An Operator Interpolation Method for the Description of Intercluster Dynamics

Abstract

A method to describe intercluster dynamics in a “background” of the potential scattering is proposed. For the two interacting clusters, the main idea and results are as follows: The self-adjoint operator H which acts in a Hilbert spaced ℋ can be presented as

$$ H = {H^0} + W $$

((1))

where H⁰ describes the “background structureless particles” interaction, while the perturbation W arises from the composite nature of the clusters. Let us consider the many particles Hamiltonian H_M and diagonalize it on a finite dimentional subspace of a many body states J _M . It is a typical nuclear structure problem.
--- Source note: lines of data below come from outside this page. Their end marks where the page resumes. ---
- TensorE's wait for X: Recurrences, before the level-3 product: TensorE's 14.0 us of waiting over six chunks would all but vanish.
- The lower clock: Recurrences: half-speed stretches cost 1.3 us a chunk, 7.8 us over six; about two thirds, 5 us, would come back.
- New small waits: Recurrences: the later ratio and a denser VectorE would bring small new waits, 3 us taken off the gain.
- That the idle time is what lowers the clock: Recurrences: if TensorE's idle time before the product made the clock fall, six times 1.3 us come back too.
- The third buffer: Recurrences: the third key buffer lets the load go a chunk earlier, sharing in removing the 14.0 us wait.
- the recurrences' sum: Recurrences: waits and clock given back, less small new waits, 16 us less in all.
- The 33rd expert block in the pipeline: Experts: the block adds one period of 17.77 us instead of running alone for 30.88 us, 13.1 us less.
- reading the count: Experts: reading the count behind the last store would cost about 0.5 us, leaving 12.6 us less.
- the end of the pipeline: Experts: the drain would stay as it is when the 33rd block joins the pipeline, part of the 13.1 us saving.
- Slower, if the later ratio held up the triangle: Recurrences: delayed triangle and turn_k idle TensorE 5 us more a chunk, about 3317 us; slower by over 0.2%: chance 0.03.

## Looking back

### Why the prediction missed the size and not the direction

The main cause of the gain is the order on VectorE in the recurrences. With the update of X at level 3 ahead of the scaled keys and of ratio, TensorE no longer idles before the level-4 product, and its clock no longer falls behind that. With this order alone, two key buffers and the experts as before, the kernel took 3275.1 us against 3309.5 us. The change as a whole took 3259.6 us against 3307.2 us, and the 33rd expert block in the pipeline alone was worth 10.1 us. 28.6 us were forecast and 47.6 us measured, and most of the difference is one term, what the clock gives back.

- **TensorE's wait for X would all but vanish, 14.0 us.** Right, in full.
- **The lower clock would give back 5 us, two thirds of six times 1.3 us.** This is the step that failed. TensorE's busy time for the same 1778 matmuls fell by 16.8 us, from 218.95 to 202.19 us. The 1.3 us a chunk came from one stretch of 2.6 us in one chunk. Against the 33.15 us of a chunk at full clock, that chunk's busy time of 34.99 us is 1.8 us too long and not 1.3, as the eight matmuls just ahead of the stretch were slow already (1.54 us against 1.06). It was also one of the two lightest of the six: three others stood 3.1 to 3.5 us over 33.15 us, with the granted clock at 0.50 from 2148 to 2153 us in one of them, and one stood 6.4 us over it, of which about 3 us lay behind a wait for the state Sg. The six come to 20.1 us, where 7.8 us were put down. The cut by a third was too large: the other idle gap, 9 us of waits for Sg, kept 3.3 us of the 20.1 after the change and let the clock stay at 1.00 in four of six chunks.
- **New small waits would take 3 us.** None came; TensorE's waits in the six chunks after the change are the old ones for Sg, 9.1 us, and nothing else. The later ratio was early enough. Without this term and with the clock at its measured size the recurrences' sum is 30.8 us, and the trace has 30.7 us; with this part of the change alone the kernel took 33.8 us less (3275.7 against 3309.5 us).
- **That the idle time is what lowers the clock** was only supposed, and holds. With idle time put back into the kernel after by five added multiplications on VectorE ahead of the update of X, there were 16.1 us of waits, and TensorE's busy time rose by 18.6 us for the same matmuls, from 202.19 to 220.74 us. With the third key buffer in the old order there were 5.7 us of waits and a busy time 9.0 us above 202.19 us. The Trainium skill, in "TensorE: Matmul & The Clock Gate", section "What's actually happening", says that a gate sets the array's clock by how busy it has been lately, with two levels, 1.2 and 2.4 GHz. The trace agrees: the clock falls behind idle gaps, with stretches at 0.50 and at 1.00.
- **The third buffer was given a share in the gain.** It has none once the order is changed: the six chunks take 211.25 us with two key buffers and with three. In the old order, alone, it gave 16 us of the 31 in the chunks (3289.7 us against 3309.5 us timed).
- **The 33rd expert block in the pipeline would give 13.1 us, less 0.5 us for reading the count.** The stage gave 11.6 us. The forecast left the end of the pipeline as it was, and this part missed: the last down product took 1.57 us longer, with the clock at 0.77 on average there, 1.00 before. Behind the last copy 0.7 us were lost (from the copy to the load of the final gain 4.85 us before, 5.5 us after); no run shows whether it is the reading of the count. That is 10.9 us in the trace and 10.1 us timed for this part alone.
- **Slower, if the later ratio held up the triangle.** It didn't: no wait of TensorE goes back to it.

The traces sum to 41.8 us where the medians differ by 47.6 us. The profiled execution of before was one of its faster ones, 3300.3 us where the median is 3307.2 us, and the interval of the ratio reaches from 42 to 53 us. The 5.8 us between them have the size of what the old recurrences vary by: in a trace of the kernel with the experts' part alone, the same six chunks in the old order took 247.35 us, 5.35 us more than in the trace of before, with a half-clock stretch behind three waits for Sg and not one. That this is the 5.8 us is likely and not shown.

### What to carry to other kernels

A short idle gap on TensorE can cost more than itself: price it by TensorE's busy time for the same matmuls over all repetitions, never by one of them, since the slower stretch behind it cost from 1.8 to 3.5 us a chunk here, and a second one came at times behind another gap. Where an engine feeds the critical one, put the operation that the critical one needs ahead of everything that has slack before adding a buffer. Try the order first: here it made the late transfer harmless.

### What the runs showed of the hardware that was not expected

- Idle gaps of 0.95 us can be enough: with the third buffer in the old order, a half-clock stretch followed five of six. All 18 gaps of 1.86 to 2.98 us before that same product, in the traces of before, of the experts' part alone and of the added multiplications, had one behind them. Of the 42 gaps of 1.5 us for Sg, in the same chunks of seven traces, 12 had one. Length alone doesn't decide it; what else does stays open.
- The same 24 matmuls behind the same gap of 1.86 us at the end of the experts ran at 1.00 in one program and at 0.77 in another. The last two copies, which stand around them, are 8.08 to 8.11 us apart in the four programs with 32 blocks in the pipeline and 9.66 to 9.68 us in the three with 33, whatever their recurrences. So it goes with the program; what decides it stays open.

The operator Γ _M H _M Γ _M (Γ_M is a projector onto J _M ) appears in an “external” channel of relative motion like a ΓHΓ,where Γ -projector, projects the states from ℋ to subspace J corresponding J _M in the “external” channel. Here we refer to the many particles states, which are not orthogonal to the elastic scattering channel (all other channels are closed) and do not take into account the states belonging to the closed channels. The extention of the method to include finite dimensional subspace belonging to the closed channel is straighforward. Because, only the finite number of states \( \psi _M^i \in {J_M} \) are considered (and really give some contribution) the contribution of W to the scattering amplitude at high enough energy will be negligible.